他哽咽地问喻即安:“医生,她为什么会这样?”
“因为她病了,她很害怕,很恐慌,所以性情发生了变化。”喻即安半是解释,半是安慰,“有一个说法是,病人这样做,是为了不留念想,她觉得自己对你坏一点,你以后就会走出来得更快一点,用这种折磨你的方式,让你割舍。”
喻即安说起自己老师以前的一个患者,在知道自己进入癌症晚期后,担心妻子未来的生活,于是事无巨细地安排好今后的一切,愈发体贴妻子,后来他走了,妻子更加痛苦,这种痛苦一直持续了十几年,每年他走的那天,她都要给冯教授打电话,因为冯教授是她唯一能听得懂她倾诉的对象。

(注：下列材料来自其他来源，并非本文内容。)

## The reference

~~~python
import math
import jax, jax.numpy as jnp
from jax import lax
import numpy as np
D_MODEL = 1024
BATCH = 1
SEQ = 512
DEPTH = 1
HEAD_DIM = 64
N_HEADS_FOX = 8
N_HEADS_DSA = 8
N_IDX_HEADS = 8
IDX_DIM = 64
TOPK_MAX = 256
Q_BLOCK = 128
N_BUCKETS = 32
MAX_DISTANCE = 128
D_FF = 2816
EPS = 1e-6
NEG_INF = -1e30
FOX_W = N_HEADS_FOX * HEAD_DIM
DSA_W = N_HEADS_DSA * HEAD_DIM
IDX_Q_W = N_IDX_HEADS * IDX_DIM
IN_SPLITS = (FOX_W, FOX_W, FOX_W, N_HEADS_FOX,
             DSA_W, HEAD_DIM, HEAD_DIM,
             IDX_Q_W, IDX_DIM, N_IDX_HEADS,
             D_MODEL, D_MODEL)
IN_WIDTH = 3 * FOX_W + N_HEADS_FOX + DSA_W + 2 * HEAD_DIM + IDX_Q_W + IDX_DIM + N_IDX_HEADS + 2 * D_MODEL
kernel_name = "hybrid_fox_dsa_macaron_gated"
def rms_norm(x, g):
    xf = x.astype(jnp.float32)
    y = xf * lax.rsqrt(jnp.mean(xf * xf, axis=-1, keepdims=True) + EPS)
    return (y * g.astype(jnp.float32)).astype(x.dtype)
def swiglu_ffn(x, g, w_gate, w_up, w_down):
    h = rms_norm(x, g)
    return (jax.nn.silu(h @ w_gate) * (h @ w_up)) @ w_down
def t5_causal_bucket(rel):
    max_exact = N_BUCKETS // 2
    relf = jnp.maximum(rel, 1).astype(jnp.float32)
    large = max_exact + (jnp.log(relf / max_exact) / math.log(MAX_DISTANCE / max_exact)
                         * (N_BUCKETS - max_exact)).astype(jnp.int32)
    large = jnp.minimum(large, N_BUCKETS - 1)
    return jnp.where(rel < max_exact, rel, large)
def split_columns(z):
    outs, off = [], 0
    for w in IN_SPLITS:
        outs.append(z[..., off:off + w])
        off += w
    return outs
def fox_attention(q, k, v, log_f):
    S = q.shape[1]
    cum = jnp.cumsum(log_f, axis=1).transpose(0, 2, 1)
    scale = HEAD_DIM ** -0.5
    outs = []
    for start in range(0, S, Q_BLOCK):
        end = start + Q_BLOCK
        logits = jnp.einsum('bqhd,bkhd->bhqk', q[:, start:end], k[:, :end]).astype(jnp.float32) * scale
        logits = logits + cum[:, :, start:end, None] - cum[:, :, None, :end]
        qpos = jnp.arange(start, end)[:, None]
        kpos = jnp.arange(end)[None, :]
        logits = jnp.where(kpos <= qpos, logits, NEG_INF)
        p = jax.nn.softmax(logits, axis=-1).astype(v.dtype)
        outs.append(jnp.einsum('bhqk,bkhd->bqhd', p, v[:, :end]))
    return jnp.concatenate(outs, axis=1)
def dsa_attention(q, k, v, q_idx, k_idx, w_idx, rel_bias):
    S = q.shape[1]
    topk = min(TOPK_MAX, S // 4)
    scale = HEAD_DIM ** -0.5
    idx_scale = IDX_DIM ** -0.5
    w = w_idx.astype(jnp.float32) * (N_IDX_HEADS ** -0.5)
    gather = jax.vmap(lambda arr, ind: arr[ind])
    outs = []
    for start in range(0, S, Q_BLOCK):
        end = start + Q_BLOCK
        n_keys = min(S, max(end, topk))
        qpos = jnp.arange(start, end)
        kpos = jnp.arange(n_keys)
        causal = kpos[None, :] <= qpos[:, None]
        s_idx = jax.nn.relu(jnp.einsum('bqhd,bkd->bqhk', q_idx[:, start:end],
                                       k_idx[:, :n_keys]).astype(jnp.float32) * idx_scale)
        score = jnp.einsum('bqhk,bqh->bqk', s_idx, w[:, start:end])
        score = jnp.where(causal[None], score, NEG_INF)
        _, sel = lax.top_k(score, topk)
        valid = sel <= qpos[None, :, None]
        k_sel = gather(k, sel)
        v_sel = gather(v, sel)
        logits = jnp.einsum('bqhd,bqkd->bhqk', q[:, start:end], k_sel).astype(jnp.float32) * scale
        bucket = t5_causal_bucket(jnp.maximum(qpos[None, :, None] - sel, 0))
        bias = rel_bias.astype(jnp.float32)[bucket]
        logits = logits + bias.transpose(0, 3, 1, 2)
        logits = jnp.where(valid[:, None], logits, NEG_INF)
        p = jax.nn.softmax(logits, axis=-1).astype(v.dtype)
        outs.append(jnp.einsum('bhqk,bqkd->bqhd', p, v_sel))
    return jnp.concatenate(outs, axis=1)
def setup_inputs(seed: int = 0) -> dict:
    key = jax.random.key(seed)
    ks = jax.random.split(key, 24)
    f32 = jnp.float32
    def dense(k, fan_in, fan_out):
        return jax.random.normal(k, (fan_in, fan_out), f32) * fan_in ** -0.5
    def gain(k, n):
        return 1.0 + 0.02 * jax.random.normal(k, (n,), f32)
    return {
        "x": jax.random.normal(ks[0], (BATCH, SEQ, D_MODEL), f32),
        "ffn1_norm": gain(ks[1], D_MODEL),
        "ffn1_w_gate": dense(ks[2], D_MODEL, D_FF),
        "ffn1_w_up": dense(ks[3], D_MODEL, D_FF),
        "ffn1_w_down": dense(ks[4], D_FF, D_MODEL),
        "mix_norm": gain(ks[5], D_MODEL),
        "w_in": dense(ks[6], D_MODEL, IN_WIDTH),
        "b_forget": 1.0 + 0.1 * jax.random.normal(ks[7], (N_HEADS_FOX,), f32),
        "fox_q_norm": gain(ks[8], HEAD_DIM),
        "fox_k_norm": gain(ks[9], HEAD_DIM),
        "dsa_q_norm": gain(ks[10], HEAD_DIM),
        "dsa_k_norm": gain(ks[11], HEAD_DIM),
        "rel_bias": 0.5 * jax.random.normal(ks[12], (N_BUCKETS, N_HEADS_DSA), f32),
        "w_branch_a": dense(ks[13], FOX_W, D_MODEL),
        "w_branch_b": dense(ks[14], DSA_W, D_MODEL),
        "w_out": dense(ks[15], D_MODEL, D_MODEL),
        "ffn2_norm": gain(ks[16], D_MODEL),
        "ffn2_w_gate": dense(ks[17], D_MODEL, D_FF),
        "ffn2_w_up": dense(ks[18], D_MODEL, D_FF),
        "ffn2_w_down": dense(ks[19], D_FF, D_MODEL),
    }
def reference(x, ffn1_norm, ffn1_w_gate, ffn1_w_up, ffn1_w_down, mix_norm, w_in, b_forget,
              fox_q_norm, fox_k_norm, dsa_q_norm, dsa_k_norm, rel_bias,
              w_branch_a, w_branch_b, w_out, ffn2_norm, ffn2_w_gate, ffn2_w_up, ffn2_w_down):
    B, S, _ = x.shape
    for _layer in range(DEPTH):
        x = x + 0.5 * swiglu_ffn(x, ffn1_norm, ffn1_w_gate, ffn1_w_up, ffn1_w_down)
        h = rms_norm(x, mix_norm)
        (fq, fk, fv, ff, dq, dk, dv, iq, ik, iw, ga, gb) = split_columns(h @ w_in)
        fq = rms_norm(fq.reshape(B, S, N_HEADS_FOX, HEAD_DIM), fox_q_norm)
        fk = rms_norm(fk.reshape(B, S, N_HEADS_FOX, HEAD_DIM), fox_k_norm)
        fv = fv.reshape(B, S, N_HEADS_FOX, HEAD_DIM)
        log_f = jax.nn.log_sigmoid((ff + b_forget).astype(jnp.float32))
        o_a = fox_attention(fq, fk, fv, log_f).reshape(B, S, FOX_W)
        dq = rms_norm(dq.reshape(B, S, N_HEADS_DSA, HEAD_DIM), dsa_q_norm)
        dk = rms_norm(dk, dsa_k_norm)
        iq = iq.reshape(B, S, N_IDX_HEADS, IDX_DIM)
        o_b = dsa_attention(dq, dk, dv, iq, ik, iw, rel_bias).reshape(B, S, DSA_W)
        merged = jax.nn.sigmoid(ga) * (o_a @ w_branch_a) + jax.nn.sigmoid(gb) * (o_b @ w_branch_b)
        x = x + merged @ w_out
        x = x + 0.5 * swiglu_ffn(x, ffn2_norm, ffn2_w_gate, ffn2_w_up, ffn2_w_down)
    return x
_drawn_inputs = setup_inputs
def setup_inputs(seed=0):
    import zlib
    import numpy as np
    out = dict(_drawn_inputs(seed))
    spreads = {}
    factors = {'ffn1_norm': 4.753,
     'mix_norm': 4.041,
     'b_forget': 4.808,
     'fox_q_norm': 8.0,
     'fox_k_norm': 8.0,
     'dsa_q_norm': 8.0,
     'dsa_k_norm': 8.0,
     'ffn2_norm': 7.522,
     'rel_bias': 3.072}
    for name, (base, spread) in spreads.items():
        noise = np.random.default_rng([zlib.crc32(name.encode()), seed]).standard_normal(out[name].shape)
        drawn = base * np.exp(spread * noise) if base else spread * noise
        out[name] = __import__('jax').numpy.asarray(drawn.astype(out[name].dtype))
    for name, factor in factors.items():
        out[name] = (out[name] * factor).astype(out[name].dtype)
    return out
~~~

“这两种做法都没有错。”喻即安说,“作为家属,能做的是理解他们,珍惜最后能在一起的时间。”
劝好病人家属,喻即安又回办公室处理了一些工作,看时间到十一点了,就下班回去。
回到小区停车场,他习惯性地往梁满的车位看了一眼,发现这几天一直空着的车位上已经停有车。
梁满回来了。
他心里忍不住高兴,掏出手机给梁满发信息,问她什么时候回来的,中午要不要一起吃午饭。
但却迟迟没有回应,一直到他回到家过了好一会儿,手机都还是静悄悄的。